Vatica najibiana
- Conservation status: Endangered (IUCN 3.1)

Scientific classification
- Kingdom: Plantae
- Clade: Embryophytes
- Clade: Tracheophytes
- Clade: Angiosperms
- Clade: Eudicots
- Clade: Rosids
- Order: Malvales
- Family: Dipterocarpaceae
- Genus: Vatica
- Species: V. najibiana
- Binomial name: Vatica najibiana Ummul-Nazrah

= Vatica najibiana =

- Genus: Vatica
- Species: najibiana
- Authority: Ummul-Nazrah
- Conservation status: EN

Species of flowering plant

Vatica najibiana is a species of dipterocarp tree.
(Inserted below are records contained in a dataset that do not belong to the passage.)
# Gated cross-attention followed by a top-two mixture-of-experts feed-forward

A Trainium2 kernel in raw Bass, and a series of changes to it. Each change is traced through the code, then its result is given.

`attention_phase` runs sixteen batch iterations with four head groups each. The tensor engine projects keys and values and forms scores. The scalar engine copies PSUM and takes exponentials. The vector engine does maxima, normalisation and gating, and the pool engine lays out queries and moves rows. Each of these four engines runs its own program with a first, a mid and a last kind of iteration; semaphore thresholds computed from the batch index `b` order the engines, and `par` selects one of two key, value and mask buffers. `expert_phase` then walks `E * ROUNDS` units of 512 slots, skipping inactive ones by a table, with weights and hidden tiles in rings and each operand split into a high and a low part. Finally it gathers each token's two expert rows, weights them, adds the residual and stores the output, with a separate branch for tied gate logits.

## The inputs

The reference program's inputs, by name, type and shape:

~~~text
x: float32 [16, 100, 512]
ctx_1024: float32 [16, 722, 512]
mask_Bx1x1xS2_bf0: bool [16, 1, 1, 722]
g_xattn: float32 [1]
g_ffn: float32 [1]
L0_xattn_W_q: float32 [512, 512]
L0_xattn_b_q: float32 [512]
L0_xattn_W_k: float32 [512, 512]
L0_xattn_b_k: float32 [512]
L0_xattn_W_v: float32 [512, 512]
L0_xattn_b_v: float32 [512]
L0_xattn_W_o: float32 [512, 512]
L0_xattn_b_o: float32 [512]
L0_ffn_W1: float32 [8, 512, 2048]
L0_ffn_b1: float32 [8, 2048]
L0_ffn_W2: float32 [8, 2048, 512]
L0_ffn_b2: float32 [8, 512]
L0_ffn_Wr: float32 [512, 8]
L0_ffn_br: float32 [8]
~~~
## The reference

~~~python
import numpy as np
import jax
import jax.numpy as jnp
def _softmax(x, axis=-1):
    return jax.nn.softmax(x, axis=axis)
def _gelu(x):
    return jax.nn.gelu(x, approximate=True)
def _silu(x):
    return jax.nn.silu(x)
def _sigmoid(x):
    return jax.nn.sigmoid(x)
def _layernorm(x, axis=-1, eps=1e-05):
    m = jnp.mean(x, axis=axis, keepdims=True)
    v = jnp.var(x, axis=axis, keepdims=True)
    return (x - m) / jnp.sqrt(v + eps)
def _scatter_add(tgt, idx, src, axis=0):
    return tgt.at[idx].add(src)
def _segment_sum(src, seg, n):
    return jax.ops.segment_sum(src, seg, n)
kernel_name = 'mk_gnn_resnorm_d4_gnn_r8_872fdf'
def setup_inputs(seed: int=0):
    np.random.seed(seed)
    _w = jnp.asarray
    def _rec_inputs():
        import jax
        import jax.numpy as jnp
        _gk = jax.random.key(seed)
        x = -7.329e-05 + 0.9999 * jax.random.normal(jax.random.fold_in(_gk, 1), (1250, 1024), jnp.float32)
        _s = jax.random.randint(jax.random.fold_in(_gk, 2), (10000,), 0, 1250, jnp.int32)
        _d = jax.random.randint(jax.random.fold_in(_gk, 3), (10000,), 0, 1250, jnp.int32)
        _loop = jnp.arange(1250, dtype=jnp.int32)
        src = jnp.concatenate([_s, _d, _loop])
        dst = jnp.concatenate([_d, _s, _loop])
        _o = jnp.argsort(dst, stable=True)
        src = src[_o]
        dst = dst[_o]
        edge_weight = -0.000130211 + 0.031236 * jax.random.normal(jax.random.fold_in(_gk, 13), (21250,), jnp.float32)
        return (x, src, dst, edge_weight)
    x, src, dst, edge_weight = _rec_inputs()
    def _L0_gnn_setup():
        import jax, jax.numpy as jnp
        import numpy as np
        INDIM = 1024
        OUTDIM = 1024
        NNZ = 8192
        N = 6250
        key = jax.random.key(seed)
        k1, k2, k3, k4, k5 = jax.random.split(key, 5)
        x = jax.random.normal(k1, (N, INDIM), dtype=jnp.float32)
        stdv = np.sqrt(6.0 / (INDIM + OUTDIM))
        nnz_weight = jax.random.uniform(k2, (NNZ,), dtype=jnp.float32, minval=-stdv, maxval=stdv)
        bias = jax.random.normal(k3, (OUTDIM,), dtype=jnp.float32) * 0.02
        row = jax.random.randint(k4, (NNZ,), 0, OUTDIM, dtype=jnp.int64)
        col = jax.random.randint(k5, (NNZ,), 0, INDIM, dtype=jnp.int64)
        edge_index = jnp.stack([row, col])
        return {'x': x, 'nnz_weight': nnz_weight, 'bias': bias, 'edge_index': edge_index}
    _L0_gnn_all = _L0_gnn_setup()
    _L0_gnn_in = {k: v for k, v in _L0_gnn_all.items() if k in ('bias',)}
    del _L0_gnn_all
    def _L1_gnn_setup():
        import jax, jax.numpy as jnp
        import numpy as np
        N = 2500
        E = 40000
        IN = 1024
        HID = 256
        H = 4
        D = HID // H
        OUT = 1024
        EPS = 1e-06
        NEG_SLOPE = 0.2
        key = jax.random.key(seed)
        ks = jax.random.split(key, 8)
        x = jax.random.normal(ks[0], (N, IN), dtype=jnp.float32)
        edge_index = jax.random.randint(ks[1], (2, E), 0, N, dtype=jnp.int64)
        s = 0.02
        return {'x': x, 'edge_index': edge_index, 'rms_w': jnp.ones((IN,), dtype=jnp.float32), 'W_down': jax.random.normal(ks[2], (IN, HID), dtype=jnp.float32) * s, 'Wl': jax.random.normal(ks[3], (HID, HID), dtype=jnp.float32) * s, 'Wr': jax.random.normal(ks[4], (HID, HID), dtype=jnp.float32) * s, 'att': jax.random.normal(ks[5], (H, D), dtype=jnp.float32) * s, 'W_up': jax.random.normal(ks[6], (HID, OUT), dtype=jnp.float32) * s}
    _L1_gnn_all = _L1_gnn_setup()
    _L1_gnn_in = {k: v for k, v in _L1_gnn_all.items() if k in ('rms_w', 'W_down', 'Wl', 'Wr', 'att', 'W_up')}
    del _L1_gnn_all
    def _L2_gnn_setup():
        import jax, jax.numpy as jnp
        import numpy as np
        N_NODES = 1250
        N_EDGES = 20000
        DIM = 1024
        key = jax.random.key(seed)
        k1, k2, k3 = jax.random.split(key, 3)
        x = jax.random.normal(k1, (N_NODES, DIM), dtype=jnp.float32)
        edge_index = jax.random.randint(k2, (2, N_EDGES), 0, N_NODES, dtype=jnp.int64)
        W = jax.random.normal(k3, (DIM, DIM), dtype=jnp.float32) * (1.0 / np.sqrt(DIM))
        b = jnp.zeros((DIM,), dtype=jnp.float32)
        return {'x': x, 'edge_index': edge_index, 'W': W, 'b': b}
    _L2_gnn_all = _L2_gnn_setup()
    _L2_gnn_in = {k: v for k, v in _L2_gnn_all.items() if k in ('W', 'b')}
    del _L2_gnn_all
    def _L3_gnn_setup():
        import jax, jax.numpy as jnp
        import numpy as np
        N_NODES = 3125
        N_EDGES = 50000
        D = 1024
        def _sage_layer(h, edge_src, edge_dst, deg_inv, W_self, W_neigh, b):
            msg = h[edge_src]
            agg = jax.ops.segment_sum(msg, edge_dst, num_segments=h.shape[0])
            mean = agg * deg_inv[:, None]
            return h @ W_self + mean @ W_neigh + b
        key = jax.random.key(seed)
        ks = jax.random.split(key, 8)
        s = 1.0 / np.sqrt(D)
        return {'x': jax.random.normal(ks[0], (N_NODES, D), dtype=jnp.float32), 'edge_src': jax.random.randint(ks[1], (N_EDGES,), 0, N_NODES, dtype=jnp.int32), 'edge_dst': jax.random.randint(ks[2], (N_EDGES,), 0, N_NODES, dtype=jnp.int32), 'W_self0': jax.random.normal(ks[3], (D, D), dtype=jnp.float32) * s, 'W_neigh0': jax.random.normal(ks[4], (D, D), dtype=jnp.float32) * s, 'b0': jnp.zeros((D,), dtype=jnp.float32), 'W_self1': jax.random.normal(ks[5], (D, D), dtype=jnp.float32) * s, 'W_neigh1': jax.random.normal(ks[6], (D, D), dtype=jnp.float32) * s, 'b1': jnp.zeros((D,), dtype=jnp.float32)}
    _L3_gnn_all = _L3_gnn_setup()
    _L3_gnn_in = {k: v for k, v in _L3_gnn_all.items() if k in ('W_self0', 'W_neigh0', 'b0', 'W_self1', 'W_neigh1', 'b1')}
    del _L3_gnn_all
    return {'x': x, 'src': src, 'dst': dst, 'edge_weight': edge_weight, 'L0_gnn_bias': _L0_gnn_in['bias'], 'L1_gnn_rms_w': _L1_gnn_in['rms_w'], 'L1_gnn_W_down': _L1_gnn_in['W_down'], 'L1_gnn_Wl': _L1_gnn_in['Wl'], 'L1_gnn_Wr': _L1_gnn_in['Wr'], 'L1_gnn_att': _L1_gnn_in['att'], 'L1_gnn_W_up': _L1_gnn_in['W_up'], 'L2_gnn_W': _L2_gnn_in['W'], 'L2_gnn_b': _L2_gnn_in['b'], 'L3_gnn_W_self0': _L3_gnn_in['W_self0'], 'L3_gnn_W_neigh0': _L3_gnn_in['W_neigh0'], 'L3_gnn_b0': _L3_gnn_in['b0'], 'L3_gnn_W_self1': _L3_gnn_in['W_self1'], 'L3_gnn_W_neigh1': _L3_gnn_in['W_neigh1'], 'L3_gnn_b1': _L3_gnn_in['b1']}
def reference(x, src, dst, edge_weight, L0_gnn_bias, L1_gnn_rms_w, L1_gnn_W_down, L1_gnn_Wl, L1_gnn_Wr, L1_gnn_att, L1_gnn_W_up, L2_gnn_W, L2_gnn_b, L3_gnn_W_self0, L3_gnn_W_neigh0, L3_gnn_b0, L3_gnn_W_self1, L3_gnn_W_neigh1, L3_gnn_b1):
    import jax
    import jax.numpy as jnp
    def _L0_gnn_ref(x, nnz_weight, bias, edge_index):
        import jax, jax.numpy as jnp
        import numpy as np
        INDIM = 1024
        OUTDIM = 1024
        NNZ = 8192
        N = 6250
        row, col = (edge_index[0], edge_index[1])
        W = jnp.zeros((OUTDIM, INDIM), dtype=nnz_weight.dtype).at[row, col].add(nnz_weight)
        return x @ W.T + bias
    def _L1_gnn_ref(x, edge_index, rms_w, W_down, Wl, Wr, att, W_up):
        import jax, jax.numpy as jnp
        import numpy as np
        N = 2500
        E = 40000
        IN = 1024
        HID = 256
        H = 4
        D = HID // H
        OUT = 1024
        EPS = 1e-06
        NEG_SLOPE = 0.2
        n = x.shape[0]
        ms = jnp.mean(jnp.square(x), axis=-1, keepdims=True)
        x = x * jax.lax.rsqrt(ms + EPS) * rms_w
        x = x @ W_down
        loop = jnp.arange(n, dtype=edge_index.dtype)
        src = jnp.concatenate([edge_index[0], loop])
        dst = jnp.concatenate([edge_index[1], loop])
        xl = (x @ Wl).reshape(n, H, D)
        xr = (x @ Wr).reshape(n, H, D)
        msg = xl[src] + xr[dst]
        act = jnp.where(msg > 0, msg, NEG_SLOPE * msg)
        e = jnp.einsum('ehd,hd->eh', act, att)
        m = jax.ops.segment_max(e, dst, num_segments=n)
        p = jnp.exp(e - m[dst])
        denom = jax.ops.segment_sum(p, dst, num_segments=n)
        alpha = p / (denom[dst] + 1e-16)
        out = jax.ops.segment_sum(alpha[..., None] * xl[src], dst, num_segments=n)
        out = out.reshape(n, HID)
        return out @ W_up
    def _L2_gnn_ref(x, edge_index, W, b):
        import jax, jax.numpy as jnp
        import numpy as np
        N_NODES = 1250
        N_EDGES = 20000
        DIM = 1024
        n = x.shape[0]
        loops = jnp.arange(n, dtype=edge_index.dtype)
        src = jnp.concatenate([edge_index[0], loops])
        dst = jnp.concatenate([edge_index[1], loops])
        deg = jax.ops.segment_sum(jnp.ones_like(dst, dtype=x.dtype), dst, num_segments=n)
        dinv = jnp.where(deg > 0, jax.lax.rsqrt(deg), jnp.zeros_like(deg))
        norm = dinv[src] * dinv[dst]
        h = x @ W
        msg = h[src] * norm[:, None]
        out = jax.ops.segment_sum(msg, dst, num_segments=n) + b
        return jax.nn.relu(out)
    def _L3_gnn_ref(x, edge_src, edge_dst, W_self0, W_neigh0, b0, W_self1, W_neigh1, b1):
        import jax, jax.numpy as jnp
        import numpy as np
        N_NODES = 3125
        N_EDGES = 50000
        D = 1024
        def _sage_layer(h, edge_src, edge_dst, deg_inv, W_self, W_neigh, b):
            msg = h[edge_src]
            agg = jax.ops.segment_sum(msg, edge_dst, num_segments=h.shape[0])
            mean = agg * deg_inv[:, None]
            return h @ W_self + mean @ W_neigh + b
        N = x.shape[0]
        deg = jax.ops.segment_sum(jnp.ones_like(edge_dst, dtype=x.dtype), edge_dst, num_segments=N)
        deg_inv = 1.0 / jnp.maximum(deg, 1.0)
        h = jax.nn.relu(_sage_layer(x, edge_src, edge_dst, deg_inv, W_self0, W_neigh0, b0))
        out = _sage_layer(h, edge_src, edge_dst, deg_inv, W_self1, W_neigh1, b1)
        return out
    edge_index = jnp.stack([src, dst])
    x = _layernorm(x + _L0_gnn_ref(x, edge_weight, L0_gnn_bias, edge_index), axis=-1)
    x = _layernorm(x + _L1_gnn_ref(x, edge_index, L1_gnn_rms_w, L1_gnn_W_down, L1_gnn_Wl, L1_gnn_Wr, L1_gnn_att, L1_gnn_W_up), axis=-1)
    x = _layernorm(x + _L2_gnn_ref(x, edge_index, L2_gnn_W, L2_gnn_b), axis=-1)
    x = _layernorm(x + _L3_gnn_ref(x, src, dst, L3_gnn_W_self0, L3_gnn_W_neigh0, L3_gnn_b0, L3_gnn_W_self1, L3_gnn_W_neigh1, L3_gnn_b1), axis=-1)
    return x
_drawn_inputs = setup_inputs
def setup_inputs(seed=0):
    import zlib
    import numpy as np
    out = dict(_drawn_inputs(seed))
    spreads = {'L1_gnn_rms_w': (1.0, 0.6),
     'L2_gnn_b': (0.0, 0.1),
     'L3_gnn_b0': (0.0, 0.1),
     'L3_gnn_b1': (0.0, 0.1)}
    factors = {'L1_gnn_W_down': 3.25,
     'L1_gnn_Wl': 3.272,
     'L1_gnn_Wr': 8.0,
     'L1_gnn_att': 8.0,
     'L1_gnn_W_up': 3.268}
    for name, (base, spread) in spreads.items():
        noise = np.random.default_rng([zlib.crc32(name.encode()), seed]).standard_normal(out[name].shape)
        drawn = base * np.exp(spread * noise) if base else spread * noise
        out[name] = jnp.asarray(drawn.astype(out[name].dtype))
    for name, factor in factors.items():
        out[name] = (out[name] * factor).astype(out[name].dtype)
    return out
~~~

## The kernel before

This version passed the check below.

It is endemic to Peninsular Malaysia, where it is known only from the summit of two karst limestone hills in Relai Forest Reserve in Kelantan and Gua Tanggang in Pahang. It grows 7 to 8 metres tall in lowland tropical rain forest, taking root in limestone rock fissures with thick leaf litter.

The Kelantan population is threatened by ongoing logging and expanding oil palm plantations, which if they continue unchecked will threaten that population with extinction. The IUCN Red List assesses the species as Endangered.

The species was described by Abdul Rahman Ummul Nazrah in 2018.